Extracted material:

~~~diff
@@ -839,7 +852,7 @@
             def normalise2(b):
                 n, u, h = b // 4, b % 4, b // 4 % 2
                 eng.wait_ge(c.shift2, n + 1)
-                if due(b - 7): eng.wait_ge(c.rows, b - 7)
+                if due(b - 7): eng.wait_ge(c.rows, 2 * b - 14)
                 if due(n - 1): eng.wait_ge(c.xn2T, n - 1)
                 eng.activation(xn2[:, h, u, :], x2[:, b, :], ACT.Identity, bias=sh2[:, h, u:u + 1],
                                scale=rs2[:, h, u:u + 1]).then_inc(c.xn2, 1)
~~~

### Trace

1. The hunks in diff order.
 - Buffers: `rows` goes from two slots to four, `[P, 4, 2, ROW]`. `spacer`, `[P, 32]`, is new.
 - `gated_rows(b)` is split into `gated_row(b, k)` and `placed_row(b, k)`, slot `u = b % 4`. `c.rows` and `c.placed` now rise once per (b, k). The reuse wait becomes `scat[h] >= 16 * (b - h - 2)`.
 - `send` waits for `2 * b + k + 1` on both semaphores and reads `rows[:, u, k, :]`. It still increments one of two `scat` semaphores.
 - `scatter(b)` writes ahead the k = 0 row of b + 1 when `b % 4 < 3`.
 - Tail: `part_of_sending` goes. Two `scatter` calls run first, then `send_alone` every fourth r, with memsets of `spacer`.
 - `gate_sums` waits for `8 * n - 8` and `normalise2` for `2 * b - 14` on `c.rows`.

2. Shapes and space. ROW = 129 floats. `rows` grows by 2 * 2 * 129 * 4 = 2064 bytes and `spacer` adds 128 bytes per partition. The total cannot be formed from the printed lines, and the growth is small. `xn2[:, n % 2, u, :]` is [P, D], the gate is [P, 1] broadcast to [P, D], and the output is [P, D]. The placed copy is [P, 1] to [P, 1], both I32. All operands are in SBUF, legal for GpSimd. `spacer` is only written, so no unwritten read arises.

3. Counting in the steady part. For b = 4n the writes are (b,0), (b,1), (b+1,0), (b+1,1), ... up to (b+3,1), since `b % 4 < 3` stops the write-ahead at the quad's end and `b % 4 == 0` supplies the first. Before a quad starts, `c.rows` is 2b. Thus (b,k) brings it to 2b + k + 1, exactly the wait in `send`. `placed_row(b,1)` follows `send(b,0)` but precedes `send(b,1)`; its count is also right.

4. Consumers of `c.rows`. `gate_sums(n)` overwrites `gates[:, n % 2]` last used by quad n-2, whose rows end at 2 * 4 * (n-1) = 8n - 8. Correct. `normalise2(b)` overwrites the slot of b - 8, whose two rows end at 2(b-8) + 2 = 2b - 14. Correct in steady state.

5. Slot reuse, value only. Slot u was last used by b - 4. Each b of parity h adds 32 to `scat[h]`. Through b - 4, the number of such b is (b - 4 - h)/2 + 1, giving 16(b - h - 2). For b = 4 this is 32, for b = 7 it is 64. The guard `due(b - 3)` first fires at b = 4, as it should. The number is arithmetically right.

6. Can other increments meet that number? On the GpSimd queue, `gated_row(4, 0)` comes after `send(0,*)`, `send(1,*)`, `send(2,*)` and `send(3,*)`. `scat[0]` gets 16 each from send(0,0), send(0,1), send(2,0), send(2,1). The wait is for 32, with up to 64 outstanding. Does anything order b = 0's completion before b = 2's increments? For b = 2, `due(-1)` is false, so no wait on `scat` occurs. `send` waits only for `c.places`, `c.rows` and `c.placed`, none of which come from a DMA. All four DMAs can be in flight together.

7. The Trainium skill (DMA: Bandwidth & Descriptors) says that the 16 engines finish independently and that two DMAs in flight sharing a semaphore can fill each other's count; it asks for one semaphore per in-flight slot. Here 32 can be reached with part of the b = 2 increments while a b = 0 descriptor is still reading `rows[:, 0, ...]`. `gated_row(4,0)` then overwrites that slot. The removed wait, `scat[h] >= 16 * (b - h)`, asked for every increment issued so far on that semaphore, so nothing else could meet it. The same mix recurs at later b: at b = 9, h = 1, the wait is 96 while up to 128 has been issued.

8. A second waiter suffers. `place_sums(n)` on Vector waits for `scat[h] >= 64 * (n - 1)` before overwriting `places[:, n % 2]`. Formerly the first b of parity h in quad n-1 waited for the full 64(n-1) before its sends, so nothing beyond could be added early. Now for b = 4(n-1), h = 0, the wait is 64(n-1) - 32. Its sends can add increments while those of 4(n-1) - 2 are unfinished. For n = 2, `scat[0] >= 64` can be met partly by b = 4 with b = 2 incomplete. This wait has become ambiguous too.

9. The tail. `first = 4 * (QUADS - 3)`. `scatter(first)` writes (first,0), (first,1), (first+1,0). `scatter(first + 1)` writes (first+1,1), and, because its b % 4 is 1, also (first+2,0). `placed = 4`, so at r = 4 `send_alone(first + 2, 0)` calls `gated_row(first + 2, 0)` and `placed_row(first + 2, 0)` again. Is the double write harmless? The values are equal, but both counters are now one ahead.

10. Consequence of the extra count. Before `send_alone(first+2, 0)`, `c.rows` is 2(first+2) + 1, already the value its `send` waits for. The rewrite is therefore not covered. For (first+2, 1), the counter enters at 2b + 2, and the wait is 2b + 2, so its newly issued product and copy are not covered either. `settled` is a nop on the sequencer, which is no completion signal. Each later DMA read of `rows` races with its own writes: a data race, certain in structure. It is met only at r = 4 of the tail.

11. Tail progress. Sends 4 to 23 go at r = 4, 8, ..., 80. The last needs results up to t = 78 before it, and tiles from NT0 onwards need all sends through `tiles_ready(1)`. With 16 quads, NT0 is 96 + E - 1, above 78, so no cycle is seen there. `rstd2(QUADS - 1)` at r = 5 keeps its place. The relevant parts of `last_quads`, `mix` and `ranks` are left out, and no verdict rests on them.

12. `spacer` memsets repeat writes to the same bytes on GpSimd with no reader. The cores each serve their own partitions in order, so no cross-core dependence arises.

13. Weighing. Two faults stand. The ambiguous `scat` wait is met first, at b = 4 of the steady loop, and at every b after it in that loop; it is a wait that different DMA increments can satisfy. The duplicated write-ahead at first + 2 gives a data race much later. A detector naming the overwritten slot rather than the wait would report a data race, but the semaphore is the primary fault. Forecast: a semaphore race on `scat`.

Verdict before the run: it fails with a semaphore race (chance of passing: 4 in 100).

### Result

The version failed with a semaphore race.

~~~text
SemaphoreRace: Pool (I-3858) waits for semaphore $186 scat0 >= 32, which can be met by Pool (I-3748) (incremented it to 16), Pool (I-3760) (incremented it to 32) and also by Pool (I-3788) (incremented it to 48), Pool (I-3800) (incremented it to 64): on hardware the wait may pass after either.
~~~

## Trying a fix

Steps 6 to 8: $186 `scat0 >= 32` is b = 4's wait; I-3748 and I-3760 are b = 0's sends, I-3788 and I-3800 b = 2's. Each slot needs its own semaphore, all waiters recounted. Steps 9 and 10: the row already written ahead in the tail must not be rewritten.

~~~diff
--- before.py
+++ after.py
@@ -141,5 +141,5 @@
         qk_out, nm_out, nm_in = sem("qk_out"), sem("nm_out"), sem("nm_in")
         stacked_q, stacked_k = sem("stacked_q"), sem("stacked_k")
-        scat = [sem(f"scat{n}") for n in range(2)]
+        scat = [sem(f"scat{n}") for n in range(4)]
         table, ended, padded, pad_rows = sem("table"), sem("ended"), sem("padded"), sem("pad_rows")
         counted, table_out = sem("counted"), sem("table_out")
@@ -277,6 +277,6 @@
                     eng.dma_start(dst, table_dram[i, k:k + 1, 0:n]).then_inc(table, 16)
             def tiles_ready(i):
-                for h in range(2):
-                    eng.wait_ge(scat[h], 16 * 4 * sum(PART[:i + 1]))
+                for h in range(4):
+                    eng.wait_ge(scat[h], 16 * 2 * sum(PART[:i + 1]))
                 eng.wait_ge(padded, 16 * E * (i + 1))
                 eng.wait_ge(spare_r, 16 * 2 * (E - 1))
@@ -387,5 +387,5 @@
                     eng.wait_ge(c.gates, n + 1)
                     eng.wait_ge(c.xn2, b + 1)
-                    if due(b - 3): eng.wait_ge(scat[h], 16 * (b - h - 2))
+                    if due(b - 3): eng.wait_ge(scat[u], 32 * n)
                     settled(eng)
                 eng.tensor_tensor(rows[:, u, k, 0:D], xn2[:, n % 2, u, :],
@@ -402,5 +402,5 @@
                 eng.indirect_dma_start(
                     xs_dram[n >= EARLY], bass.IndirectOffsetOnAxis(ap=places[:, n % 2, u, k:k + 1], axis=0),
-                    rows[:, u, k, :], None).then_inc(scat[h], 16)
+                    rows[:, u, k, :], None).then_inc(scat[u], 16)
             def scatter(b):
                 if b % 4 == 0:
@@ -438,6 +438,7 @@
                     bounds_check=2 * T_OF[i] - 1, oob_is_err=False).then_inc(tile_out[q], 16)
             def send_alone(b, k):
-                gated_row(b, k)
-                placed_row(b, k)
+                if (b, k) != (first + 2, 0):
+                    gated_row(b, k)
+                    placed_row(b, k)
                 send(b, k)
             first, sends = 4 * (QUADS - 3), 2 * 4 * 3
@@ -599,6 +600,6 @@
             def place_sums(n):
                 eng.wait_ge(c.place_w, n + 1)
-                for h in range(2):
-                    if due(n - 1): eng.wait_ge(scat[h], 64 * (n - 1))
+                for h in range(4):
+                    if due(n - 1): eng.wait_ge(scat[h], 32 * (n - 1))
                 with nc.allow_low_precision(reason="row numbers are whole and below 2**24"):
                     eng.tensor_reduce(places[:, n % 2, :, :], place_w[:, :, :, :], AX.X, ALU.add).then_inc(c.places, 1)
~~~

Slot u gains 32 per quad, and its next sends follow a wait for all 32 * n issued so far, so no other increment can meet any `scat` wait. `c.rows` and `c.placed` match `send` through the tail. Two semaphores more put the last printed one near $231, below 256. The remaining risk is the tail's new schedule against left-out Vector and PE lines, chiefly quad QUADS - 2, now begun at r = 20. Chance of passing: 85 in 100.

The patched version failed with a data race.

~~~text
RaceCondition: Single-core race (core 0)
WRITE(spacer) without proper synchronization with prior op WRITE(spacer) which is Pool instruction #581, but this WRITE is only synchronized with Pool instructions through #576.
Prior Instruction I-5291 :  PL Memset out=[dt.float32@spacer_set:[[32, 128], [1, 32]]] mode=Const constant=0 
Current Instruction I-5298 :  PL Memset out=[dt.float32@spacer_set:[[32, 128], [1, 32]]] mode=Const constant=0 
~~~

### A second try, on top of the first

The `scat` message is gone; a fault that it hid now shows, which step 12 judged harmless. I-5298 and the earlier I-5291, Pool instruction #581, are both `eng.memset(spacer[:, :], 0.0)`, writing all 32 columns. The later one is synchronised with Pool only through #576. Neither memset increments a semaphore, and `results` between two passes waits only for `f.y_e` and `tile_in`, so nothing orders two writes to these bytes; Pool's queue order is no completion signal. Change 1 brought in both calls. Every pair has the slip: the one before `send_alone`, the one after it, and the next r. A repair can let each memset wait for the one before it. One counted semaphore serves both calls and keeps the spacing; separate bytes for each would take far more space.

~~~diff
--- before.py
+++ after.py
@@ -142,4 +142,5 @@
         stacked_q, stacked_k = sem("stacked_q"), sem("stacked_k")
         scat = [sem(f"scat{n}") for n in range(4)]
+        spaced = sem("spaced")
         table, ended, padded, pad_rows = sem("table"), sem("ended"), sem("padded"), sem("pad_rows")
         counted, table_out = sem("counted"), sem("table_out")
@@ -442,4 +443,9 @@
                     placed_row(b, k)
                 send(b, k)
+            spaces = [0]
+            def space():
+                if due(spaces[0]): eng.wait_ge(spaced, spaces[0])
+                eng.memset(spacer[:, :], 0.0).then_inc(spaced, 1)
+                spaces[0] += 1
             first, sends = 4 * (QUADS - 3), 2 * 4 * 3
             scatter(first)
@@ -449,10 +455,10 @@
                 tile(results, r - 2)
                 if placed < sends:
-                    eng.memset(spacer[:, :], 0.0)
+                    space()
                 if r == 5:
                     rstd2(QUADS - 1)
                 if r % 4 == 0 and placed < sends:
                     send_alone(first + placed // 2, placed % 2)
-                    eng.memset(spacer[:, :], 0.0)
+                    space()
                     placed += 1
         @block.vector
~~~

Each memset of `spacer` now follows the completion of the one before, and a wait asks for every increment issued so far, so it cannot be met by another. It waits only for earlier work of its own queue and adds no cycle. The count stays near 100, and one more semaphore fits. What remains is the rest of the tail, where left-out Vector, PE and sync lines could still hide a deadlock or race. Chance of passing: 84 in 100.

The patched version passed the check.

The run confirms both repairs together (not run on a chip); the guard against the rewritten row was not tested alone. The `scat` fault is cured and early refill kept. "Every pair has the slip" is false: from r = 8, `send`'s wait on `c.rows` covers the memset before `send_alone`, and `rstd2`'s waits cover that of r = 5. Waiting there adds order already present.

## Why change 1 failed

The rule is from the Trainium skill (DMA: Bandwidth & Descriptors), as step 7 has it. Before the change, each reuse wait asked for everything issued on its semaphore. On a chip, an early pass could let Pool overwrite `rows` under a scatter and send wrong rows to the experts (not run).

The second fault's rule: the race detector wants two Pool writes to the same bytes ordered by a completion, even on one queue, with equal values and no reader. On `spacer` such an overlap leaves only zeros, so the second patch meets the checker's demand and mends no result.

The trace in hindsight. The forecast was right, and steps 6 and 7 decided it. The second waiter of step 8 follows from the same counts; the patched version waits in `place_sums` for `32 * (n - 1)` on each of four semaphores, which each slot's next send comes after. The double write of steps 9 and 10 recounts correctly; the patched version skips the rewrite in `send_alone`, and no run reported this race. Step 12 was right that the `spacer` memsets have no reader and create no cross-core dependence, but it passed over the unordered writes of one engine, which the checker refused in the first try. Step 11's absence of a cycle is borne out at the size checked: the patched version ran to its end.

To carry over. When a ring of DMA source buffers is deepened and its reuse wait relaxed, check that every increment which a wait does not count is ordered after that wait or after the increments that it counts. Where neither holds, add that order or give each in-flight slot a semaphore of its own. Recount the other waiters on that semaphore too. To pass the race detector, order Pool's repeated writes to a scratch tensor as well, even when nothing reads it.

About this task: Please return each line of the data above in which the word "goes" occurs.

Response box:
 - Buffers: `rows` goes from two slots to four, `[P, 4, 2, ROW]`. `spacer`, `[P, 32]`, is new.
 - Tail: `part_of_sending` goes. Two `scatter` calls run first, then `send_alone` every fourth r, with memsets of `spacer`.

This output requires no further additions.